DARPA releases toolbox to test AI against attacks

The Defense Advanced Research Project Agency has issued a set of tools to help artificial intelligence researchers improve the security of algorithms.

The Guaranteeing AI Robustness against Deception (GARD) program includes several evaluation tools for developers, including a platform called Armory that tests code against a range of known attacks. The tools are open for any researcher to use, and are intended to help prevent foreign powers from accessing databases and code that may be used in weapons.

“Other technical communities – like cryptography – have embraced transparency and found that if you are open to letting people take a run at things, the technology will improve,” said Bruce Draper, the program manager leading GARD, said in a release.

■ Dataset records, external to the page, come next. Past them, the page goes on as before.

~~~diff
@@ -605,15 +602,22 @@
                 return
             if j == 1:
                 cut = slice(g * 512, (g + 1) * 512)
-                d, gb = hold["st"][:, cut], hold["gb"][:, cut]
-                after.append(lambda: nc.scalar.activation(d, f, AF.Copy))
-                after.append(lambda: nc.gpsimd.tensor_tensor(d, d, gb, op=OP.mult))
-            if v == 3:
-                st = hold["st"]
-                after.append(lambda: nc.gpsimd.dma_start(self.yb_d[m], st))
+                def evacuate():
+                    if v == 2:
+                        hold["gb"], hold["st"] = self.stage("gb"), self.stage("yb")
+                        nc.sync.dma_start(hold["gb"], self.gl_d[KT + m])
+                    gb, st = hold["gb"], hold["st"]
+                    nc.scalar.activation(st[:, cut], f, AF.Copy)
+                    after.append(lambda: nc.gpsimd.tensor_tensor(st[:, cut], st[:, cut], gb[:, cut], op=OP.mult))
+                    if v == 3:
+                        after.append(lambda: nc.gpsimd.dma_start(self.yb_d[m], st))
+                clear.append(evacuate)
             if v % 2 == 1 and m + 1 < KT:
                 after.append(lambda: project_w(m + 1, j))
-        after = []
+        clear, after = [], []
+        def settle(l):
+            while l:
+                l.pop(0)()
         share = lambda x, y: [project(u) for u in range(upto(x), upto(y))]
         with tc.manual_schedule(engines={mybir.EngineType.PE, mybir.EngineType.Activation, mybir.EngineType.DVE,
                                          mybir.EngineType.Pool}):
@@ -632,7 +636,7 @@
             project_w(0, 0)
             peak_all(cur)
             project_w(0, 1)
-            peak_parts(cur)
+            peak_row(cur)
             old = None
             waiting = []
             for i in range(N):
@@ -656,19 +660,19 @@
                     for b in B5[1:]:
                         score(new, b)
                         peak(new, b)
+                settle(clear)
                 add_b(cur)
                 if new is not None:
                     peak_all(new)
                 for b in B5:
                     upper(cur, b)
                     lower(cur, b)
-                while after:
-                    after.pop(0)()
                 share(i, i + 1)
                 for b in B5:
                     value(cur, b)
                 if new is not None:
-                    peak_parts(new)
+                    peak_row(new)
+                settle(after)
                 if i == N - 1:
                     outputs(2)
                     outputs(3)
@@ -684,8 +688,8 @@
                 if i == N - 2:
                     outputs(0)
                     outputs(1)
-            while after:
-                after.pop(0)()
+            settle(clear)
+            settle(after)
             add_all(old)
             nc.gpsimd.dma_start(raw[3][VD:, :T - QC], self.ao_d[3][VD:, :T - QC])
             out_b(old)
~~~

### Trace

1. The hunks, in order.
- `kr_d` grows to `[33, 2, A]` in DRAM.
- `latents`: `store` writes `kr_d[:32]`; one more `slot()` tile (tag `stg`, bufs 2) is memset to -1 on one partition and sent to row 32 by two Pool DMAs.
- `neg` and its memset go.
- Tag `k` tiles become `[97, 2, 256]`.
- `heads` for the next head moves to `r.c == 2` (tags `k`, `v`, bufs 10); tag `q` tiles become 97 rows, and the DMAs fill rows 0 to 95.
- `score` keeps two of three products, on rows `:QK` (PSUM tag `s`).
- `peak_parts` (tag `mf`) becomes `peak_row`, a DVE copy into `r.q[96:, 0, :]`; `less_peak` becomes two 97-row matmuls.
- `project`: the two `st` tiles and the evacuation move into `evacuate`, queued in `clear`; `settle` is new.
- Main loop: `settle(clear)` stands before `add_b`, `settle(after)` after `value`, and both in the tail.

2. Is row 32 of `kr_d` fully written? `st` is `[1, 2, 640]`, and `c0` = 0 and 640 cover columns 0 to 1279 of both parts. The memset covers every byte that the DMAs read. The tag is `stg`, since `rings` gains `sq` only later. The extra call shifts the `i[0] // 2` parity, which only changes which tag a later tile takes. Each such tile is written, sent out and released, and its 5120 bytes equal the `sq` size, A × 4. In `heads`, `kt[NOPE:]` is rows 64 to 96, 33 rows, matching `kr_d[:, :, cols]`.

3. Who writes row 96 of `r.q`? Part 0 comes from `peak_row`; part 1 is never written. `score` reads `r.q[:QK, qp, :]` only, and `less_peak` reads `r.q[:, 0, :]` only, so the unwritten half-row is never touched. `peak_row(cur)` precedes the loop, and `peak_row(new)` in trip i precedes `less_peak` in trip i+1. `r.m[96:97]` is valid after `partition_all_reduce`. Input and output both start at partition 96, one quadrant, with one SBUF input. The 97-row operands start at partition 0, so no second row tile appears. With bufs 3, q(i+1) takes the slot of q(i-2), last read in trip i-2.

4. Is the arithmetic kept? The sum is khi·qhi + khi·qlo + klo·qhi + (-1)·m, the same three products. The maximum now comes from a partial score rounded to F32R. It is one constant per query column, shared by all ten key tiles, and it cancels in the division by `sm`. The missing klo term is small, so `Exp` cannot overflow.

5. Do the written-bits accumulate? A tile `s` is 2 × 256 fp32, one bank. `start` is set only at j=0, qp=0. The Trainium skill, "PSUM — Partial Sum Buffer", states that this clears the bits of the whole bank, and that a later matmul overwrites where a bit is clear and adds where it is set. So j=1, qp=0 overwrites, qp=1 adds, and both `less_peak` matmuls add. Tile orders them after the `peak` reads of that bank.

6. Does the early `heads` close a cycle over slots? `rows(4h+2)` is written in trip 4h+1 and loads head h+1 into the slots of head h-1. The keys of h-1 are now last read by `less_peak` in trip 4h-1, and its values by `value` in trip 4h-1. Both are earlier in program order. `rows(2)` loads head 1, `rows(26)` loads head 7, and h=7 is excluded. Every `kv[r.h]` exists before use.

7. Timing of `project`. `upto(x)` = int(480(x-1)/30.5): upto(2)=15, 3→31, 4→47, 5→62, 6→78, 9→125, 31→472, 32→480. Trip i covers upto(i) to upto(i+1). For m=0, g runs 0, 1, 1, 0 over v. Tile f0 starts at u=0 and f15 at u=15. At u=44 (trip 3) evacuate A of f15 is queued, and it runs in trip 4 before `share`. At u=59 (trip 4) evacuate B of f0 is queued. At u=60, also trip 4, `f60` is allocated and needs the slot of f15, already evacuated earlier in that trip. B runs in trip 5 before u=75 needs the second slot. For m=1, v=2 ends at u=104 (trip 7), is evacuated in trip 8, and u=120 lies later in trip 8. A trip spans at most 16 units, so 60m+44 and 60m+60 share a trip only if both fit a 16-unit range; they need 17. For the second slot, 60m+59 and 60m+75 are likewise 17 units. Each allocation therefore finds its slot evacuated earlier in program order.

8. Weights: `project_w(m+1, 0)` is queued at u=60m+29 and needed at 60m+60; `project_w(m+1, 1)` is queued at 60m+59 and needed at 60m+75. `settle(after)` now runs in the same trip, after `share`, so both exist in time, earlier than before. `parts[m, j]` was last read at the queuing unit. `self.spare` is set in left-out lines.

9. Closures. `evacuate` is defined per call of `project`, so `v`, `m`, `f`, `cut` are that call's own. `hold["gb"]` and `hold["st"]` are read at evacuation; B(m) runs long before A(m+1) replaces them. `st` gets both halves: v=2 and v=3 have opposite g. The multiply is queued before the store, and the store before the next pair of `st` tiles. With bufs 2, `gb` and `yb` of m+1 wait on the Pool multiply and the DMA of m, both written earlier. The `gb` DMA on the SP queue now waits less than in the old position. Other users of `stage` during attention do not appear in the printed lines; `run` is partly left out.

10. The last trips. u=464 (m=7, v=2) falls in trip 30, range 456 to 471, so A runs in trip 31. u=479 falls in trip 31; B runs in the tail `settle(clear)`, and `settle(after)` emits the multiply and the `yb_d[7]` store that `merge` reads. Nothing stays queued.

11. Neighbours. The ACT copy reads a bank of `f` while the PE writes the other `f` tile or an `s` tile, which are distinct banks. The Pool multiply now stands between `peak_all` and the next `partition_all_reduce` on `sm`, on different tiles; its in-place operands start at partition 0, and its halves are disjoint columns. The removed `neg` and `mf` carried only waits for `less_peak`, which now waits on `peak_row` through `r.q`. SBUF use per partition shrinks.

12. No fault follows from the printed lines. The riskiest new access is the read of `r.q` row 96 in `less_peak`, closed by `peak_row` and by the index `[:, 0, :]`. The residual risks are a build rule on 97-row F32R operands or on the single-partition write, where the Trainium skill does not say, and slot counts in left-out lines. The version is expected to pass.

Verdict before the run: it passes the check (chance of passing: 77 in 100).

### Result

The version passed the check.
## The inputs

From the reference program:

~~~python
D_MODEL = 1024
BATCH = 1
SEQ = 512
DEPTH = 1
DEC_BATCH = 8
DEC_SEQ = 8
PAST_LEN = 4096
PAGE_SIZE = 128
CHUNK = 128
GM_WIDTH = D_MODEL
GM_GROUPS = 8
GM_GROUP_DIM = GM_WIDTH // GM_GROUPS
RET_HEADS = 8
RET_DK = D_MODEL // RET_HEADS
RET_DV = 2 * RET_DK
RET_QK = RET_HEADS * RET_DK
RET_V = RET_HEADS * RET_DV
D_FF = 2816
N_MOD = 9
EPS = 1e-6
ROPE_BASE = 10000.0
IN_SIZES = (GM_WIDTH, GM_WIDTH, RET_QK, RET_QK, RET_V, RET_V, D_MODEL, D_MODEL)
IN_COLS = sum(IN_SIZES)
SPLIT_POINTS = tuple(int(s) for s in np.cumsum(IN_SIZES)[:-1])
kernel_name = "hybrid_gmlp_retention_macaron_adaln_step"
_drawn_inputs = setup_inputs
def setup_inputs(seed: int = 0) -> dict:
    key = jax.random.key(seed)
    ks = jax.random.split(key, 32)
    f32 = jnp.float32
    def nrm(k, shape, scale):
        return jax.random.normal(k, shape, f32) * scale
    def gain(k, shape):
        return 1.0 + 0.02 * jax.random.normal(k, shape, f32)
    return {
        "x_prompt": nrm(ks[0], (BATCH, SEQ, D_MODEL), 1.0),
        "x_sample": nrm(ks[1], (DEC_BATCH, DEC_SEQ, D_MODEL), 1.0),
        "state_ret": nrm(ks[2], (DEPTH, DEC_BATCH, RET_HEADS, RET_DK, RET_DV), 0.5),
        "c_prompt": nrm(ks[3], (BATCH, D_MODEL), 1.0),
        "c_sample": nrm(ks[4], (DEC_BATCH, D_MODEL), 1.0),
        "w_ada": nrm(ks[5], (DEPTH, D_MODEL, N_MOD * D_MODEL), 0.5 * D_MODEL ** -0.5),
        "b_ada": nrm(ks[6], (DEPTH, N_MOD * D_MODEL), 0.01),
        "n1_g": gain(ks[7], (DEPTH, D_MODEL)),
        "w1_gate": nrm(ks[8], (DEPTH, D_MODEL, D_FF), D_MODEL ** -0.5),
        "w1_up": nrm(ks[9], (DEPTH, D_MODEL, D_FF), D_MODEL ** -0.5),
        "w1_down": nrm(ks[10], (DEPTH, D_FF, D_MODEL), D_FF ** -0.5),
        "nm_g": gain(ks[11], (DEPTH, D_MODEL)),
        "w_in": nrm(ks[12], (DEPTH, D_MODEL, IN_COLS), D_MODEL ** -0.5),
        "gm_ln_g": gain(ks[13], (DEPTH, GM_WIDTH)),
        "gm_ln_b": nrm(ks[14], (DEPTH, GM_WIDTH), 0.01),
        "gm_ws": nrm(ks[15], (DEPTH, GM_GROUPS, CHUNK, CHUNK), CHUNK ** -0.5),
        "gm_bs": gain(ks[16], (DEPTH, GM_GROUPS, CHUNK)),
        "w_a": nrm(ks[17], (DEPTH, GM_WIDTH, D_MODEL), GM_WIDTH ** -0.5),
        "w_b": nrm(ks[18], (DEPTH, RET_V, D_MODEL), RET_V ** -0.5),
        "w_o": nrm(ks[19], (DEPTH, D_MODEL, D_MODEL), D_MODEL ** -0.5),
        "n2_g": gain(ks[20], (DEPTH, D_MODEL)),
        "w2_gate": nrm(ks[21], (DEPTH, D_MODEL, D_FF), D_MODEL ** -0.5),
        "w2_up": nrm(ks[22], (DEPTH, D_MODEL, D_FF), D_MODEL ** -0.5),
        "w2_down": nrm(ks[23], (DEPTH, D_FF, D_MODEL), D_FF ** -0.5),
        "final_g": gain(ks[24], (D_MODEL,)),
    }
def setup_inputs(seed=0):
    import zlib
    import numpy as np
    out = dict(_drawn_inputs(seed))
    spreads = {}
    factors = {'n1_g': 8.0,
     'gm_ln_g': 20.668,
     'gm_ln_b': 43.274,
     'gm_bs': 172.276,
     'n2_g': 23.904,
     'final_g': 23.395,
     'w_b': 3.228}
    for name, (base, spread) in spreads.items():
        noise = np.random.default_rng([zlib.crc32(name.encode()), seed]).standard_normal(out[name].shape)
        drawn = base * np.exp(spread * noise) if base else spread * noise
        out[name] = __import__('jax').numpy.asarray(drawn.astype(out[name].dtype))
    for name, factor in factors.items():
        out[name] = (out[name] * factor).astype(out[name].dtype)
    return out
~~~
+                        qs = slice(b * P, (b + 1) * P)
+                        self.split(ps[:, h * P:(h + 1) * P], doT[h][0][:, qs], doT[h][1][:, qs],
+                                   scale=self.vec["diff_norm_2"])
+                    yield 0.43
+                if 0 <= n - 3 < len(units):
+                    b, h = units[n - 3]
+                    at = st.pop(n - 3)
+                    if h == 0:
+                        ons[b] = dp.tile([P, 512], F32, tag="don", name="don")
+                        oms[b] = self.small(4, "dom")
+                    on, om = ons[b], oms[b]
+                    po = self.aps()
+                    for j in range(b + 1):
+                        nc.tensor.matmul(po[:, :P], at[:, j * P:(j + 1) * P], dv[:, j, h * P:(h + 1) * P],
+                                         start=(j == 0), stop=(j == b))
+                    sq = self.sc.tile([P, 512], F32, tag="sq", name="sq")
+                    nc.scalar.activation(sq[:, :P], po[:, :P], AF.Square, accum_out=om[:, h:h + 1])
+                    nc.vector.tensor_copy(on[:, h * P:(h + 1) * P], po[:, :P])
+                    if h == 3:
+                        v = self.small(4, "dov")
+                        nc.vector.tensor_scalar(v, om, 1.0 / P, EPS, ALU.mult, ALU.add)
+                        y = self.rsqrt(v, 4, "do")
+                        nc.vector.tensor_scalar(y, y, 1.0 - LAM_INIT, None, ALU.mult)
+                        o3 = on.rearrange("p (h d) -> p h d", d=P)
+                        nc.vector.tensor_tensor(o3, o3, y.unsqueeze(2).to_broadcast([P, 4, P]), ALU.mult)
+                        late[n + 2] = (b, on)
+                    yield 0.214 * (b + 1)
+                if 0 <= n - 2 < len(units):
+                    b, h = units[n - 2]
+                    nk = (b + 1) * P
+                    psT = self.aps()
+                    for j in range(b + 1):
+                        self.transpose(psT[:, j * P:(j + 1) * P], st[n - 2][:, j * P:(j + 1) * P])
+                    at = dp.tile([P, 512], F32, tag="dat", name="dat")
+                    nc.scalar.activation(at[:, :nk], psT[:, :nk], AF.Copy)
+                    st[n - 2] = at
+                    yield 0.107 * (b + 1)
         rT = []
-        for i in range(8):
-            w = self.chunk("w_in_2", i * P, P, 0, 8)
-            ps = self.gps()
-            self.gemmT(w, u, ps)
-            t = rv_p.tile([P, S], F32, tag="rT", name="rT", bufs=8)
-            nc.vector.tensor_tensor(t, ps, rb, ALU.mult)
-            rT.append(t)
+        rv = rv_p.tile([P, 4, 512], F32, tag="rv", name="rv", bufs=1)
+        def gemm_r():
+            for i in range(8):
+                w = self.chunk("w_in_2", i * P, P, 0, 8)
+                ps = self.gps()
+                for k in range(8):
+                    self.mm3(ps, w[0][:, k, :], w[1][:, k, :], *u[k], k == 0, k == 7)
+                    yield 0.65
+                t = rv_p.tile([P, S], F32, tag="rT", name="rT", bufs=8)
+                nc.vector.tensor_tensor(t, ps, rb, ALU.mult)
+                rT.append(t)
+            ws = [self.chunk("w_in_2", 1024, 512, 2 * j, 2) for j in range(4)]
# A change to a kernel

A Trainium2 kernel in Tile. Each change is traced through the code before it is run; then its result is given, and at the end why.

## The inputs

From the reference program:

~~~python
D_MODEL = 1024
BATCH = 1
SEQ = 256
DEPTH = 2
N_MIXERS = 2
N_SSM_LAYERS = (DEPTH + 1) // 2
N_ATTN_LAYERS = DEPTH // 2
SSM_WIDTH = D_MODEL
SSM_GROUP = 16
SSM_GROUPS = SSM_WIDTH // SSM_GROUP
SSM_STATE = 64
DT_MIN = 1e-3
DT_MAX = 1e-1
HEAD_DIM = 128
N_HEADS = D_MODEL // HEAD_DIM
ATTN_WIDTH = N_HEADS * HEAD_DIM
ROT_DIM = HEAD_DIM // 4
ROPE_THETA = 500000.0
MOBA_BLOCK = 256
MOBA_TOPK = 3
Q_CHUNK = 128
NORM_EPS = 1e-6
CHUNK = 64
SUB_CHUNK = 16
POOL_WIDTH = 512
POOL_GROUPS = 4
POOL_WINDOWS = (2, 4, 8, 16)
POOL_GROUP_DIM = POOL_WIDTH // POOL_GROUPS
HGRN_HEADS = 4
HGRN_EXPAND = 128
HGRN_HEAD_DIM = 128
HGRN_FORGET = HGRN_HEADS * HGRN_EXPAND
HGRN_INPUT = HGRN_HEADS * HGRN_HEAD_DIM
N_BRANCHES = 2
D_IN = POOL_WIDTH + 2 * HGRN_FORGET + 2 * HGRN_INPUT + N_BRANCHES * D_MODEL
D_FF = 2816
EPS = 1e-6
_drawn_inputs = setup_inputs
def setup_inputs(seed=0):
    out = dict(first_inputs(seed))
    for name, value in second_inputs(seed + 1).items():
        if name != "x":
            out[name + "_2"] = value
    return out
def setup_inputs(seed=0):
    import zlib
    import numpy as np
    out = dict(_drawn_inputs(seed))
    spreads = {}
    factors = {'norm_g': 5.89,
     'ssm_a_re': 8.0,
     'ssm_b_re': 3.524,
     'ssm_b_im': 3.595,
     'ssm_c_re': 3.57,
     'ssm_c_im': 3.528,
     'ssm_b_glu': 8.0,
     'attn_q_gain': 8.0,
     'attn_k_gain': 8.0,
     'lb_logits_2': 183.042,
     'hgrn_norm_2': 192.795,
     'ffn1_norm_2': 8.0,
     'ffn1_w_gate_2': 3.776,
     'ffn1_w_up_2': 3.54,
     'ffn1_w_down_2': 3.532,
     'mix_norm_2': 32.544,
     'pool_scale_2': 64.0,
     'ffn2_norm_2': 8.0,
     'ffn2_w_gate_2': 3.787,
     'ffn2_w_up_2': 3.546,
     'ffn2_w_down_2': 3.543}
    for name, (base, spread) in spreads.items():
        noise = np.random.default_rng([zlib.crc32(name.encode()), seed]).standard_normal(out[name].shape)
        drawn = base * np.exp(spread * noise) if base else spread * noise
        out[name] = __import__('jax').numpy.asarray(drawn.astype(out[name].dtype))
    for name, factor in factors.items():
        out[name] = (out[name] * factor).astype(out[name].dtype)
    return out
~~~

As DOD moves closer to using AI in battle, its coders have been focusing on how to ensure its data and algorithms are secure from attack. Hackers that can alter training data, adjust the weights of a neural network or otherwise change an algorithm without being detected could wreak havoc on systems that relies on AI.

Research funded by the Army has identified ways in which subtle modifications to databases could dramatically alter an AI’s ability to preform accurately. It’s a problem other services and the Joint AI Center are also focused on.

The GARD program includes tools to test against data poising, according to DARPA. One set of tools, Adversarial Robustness Toolbox (ART), started as an academic project, but has since been picked up by DARPA for further research.

“Often, researchers and developers believe something will work across a spectrum of attacks, only to realize it lacks robustness against even minor deviations,” the DARPA release states.

The GARD program has researchers from Two Six Technologies, IBM, MITRE, University of Chicago, and Google Research working on the program.